Published On: Wed, Jul 16th, 2014

Hep C: Silent, deadly, but treatable…and curable

By SCOTT MCKIE B.P.

ONE FEATHER STAFF

 

Most cases of Hepatitis C (Hep C) are not reported.  According to the CDC, an estimated 3.2 million people in the United States have the disease with many having no idea they are infected.

“When you are first infected you don’t feel it, or if you do it might just be like a flu symptom,” said Lauren Bode, an intern with the Public Health Service working for the summer at the Cherokee Indian Hospital Pharmacy.  “Of 100 new infections that happen, we’re only going to catch seven of them.”
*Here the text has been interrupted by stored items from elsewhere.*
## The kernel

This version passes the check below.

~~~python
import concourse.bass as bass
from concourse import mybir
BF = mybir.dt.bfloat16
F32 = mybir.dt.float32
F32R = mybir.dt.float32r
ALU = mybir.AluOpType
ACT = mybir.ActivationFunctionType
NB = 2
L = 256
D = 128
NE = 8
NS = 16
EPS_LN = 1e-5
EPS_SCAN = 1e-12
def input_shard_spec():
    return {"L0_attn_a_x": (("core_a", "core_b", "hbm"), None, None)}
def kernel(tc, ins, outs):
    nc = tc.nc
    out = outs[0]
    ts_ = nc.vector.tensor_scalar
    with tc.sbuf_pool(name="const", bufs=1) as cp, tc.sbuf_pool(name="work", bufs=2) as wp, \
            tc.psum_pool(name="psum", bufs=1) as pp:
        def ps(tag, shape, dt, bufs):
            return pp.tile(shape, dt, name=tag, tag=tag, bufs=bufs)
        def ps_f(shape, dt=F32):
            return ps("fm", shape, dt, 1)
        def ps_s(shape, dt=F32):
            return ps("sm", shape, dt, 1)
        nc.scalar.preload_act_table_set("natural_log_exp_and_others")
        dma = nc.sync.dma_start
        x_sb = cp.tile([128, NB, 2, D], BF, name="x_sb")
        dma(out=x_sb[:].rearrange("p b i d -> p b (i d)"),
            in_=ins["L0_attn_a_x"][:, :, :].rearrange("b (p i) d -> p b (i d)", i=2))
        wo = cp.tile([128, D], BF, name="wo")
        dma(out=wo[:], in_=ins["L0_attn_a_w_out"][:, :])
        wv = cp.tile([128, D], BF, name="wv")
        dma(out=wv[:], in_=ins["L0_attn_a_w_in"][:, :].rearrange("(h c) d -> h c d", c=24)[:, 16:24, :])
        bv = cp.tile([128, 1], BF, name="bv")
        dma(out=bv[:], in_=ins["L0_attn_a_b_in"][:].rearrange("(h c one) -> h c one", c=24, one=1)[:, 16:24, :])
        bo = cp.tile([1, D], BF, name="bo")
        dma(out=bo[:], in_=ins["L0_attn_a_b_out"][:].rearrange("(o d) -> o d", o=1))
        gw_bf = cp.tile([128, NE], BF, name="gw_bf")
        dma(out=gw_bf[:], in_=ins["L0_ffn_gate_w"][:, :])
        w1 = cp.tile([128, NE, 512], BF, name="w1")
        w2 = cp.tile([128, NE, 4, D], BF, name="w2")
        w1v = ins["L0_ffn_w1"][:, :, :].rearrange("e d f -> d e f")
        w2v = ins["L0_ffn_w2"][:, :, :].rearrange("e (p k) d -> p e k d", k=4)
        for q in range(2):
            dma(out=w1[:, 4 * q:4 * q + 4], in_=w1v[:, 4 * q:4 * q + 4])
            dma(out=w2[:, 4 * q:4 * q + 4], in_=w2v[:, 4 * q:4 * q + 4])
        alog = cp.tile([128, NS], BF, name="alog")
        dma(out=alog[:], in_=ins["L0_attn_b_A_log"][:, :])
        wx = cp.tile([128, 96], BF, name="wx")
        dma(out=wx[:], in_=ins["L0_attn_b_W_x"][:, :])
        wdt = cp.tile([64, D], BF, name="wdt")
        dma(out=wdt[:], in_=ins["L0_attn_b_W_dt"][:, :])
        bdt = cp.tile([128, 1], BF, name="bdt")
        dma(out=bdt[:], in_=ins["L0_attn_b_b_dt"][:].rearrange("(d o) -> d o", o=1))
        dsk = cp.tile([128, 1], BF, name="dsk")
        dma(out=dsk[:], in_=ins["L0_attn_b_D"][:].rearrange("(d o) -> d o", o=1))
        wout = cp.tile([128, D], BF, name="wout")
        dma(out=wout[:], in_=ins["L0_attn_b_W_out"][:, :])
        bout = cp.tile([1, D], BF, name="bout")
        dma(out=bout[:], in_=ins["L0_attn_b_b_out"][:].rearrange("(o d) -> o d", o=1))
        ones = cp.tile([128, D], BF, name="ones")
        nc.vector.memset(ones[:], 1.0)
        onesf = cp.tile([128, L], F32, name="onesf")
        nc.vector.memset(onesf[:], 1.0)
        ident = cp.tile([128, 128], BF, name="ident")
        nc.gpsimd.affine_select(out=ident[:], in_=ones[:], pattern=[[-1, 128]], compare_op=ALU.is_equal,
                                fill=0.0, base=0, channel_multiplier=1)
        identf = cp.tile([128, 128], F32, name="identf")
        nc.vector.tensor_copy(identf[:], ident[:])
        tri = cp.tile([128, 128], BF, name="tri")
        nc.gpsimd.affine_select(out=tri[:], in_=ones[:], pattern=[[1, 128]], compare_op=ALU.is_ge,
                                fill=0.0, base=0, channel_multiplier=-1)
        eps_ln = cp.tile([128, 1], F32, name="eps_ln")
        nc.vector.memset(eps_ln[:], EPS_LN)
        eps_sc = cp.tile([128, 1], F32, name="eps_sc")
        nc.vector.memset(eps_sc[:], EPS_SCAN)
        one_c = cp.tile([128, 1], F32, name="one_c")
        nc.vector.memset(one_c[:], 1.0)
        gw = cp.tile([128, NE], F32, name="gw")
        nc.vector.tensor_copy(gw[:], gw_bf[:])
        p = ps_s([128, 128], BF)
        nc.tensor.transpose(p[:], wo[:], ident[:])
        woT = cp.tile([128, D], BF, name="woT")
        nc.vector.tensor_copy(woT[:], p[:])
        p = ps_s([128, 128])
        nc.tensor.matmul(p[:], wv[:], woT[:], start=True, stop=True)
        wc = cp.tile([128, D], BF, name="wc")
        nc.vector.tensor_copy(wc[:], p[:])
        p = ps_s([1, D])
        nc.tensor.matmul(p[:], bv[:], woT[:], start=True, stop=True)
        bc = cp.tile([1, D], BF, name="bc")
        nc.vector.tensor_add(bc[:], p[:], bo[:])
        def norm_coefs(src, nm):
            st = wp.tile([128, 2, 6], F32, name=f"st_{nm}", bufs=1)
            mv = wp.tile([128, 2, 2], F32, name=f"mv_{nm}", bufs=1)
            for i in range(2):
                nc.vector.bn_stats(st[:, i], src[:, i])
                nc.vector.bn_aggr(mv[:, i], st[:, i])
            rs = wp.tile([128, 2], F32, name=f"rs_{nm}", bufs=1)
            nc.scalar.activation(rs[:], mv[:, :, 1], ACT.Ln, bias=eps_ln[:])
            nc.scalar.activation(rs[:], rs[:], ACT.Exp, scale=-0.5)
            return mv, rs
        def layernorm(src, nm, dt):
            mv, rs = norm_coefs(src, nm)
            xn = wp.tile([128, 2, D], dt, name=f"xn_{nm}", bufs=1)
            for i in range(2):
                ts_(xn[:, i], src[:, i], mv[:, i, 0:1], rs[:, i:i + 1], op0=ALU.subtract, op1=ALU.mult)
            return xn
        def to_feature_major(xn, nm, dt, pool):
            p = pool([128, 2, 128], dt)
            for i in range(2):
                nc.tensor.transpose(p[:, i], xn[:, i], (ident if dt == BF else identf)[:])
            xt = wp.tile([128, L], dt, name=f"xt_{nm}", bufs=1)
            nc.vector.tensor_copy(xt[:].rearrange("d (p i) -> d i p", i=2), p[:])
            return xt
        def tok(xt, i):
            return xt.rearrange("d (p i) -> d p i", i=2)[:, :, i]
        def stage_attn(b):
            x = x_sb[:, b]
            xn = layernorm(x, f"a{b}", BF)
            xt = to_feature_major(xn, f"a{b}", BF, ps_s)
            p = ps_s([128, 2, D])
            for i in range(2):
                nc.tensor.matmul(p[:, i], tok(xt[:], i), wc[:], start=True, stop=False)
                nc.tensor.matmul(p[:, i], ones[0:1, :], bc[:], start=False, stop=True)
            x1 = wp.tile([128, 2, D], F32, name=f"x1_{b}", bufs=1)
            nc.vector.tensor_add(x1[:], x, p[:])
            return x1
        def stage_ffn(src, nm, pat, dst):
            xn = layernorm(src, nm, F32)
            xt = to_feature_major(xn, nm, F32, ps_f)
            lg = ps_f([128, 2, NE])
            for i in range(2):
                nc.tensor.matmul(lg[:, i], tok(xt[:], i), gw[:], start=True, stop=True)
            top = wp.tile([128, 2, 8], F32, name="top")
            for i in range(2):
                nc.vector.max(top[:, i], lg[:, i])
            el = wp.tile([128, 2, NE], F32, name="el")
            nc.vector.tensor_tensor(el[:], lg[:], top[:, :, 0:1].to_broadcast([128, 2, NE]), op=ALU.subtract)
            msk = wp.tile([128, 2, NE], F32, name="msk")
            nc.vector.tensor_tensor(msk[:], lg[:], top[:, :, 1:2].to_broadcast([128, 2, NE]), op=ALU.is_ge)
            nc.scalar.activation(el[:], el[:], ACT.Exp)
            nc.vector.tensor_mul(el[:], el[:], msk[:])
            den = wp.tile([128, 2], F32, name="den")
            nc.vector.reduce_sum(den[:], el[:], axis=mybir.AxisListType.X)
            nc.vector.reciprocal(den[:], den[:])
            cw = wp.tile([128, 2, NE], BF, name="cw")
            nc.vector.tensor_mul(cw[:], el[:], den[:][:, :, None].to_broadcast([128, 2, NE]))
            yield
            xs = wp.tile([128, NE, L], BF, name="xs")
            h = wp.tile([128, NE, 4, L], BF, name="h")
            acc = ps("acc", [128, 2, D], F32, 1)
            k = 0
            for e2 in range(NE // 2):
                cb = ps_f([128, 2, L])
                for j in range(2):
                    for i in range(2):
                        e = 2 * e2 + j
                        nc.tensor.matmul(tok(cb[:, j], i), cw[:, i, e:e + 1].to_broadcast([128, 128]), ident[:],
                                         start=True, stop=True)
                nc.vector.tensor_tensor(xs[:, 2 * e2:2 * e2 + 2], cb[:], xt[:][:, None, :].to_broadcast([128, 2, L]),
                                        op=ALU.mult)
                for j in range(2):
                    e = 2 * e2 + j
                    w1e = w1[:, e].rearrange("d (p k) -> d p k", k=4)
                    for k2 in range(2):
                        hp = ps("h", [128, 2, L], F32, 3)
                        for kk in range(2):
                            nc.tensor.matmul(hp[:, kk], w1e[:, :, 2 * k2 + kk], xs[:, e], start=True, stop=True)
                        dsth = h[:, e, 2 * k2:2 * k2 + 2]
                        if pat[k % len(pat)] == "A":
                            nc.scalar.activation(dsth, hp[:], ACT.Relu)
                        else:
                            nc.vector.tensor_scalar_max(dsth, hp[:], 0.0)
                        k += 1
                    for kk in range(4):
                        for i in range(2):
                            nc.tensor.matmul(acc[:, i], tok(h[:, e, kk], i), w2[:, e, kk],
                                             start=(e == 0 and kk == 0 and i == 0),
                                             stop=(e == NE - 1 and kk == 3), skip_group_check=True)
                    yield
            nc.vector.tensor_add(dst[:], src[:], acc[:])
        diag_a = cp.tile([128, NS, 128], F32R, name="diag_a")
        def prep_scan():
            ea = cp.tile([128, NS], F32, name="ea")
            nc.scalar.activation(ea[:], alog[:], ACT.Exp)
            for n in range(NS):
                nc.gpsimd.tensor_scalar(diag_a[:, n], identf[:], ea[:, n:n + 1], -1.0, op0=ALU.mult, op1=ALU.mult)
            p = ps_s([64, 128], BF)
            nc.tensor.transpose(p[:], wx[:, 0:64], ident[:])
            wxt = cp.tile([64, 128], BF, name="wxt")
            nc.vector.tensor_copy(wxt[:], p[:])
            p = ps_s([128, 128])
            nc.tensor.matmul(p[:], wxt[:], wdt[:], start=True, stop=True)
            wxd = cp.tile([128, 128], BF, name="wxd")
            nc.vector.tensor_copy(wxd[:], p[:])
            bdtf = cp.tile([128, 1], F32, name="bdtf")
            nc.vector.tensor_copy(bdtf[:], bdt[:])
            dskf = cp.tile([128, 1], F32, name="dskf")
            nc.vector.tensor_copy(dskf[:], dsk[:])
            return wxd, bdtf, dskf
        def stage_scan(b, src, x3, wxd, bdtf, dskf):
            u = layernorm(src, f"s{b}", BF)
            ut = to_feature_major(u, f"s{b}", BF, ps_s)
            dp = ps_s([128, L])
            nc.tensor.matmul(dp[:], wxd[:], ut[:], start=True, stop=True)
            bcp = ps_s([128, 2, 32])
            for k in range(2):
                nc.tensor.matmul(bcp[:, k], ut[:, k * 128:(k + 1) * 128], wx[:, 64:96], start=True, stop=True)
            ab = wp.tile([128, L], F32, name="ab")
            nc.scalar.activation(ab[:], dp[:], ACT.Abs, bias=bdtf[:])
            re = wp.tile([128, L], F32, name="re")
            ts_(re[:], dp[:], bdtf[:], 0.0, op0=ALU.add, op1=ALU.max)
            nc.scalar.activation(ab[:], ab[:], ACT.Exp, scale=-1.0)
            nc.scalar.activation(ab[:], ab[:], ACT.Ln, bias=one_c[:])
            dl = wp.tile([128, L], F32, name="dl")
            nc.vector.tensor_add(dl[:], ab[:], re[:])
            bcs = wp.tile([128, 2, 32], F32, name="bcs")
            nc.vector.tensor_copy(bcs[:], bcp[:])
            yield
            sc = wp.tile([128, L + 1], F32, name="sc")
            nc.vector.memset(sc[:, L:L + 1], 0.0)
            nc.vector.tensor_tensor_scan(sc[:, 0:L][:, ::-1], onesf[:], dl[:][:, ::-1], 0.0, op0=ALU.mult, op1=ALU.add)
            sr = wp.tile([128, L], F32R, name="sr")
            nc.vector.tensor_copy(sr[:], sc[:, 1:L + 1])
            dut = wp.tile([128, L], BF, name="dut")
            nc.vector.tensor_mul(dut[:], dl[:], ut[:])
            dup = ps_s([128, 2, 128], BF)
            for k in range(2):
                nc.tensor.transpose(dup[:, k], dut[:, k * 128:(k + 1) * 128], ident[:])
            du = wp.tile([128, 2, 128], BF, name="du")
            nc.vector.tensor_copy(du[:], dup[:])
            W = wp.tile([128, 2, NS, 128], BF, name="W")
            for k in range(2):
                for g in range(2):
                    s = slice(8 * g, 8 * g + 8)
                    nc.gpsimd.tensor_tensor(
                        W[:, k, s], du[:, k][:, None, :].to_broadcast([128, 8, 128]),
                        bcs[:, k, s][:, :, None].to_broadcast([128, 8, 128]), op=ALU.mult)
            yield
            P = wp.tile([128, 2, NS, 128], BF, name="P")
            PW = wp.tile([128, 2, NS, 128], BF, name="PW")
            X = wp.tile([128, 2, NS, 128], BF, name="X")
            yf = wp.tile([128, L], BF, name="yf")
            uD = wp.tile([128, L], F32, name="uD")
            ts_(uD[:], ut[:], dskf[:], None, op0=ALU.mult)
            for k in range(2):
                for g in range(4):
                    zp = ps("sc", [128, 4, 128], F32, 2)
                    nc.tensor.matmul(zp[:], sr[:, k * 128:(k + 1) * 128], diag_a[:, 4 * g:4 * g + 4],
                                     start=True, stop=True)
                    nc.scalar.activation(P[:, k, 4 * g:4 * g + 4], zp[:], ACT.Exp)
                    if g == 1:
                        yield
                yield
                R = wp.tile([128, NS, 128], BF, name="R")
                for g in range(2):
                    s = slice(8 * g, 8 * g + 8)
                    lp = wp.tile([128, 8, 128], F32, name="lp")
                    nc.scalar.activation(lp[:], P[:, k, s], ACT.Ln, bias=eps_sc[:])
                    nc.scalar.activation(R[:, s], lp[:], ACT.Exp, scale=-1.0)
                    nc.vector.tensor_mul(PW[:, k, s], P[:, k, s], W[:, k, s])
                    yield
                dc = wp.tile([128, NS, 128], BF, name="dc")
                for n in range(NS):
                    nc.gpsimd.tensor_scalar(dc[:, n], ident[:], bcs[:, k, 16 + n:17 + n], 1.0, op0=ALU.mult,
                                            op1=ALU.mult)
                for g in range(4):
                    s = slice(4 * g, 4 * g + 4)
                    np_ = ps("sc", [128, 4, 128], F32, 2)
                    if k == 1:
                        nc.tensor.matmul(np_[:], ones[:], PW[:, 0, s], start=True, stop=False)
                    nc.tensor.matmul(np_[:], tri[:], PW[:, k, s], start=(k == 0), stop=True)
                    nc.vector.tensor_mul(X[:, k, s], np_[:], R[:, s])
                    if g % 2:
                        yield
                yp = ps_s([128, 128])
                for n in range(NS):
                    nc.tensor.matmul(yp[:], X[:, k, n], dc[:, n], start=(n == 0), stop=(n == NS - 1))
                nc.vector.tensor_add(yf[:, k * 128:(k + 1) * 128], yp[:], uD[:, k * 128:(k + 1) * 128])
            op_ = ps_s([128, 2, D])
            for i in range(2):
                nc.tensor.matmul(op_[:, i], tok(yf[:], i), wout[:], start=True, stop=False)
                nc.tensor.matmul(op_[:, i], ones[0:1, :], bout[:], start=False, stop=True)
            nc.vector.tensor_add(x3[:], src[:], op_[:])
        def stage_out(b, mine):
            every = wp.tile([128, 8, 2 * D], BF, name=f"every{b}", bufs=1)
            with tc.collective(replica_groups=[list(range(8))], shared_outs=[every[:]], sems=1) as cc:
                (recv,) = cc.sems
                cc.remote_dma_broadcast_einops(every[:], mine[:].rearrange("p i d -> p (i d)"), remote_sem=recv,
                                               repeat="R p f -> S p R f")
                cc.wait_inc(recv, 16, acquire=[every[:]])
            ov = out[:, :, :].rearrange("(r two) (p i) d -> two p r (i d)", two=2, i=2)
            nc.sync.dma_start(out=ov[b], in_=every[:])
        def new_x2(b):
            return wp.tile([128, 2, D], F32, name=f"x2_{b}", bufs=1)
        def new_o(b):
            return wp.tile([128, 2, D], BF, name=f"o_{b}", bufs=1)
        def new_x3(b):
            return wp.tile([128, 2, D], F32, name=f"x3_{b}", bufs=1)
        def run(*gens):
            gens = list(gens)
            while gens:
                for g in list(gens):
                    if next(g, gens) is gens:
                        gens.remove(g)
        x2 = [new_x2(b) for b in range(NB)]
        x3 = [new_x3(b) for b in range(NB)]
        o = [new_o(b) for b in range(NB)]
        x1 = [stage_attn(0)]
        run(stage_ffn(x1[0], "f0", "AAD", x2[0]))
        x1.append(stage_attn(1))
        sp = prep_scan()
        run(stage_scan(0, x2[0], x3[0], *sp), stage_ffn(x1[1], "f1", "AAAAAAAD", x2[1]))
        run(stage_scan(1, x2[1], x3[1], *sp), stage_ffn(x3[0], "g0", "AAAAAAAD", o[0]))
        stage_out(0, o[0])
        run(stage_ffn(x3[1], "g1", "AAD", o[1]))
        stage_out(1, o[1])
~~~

She said that on average, 15 percent of all people newly infected with the disease will spontaneously clear the disease from their body, but the remaining 85 percent are going to have the chronic disease and 5 percent will die.

“Eighty-five percent of all people who have Hepatitis C don’t even know they have it,” said Bode.  “Since 2007, more people have died from Hepatitis C than HIV.”

Bode related that education is important in the fight against Hep C.  “We hear, with quite regularity, about the prevention of HIV, but there’s been sort of a silence around Hepatitis C.”

“If we don’t get the Hepatitis C infection under control in the Cherokee community, this statistic is going to become true for us.”

The CDC defines Hep C as “a contagious liver disease that ranges in severity from a mild illness lasting a few weeks to a serious, lifelong illness that attacks the liver.  It results from infection with the Hepatitis C virus, which is spread primarily through contact with the blood of an infected person.”

Bode said that one-half of all cases of liver cancer and one-third of all liver transplants are due to Hep C.  “While it’s a disease that remains silent for a long time, you may not feel ill while you have it until you are very, very ill.  That’s why it is so important to catch it early, and most of all, it is way more important to prevent people from getting it.”

She said that illicit drug use and the sharing of infected needles and straws (for snorting drugs) has been the main way Hep C has spread in the Cherokee community.  “Even if you bleach your needles and syringes, it doesn’t necessarily kill Hepatitis C.”

Bode also said that people getting tattoos in non-sterile environments is a problem.  “Get your ink, but get it in a licensed shop by a licensed tattoo artist that is trained in cleaning equipment and their work area.”

“There are definitely people at risk in our community due to their behavior.  It is very serious.”

While prevention is key, all is not lost if you contract the disease.  There is not a vaccine, but there is a cure.

“We can cure Hepatitis C.  It’s a very complicated drug regimen, but the treatment has really advanced over the past few years,” said Bode.

EBCI tribal members and those eligible for care at the Cherokee Indian Hospital can received free Hep C tests by either making an appointment with their primary care provider or simply dropping in at the Hospital.  Those not eligible for services should contact their local county health office.

A small blood sample is taken and two tests are performed from that blood including checking for the presence of certain antibodies and checking the levels of the virus itself in the blood.